WPD Pharmaceuticals’ (WBIO) Annamycin drug has been approved for Fast Track Designation by the U.S. Food and Drug Administration (FDA).

Tests are currently underway, to study Annamycin as a potential treatment for relapsed or refractory acute myeloid leukemia (AML).

WPD gained the Fast Track Designation through their development partner Moleculin Biotech.
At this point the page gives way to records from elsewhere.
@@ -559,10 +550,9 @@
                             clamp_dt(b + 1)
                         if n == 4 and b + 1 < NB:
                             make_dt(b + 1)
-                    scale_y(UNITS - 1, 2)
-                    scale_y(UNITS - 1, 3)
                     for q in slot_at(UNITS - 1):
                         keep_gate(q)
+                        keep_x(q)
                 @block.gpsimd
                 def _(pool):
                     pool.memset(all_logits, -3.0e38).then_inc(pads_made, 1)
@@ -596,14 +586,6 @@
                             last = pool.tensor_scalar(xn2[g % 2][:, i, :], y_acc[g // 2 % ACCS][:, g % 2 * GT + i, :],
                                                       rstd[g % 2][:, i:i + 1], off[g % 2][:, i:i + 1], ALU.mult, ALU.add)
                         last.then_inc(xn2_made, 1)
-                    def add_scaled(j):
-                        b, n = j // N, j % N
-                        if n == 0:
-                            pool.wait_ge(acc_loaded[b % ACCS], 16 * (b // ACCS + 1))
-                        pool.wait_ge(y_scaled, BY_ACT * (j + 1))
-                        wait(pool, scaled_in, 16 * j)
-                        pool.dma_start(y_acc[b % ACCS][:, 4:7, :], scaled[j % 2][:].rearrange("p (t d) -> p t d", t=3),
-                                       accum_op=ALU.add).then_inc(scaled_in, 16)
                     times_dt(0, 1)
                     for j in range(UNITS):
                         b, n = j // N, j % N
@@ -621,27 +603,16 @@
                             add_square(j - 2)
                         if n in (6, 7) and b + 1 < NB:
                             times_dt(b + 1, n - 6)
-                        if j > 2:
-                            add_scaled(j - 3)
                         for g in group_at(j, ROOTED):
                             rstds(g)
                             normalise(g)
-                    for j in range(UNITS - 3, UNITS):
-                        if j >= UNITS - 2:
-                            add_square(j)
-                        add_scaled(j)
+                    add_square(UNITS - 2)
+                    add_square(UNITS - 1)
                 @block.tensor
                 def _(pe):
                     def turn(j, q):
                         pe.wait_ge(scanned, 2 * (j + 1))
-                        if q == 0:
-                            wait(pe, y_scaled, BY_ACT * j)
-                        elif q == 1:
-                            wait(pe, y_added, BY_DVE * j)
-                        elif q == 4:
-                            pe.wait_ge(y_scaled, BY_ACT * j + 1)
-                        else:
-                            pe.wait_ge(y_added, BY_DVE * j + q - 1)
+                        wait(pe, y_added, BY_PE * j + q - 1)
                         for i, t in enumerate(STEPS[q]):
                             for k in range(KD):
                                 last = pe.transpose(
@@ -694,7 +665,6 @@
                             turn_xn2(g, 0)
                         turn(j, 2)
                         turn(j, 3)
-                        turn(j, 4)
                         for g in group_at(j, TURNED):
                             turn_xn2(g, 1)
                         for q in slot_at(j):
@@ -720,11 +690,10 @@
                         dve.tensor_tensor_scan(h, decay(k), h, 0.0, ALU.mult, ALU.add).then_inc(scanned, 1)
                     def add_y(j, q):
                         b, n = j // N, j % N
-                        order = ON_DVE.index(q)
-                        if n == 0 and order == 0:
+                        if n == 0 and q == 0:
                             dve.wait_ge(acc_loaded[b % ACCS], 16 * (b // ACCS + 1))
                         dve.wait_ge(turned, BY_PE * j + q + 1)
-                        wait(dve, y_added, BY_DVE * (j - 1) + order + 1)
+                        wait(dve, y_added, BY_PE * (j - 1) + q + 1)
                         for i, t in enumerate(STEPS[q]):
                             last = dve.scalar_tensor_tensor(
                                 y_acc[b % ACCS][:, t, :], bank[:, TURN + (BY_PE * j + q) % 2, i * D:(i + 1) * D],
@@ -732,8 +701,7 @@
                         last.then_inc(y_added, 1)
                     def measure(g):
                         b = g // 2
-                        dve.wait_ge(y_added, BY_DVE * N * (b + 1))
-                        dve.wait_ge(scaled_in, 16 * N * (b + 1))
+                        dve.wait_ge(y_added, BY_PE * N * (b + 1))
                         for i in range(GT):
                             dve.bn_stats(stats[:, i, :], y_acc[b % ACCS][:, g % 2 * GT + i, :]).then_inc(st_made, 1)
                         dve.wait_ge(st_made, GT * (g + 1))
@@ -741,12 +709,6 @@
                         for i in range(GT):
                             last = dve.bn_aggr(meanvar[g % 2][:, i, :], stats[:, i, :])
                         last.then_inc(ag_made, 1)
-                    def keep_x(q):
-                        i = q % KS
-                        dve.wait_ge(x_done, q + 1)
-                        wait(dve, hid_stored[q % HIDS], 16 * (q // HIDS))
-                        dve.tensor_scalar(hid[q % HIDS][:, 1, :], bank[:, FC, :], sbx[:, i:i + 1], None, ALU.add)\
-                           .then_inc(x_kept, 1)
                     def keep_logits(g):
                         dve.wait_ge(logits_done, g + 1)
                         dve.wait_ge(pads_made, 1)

The Fast Track Designation will make Annamycin eligible for a number of privileges, including more frequent communication from the FDA.

The FDA will meet with WPD and Moleculin to discuss the drug development plan, proposed clinical trials design, use of biomarkers, and collection of appropriate data for drug approval.

Annamycin’s developers may also be able to complete a Rolling Review. A Rolling Review allows a drug company to submit its New Drug Application for FDA review in sections, rather than when the entire application is finished.

The Fast Track Designation may also make Annamycin eligible for Accelerated Approval and Priority Review, if it meets the relevant criteria.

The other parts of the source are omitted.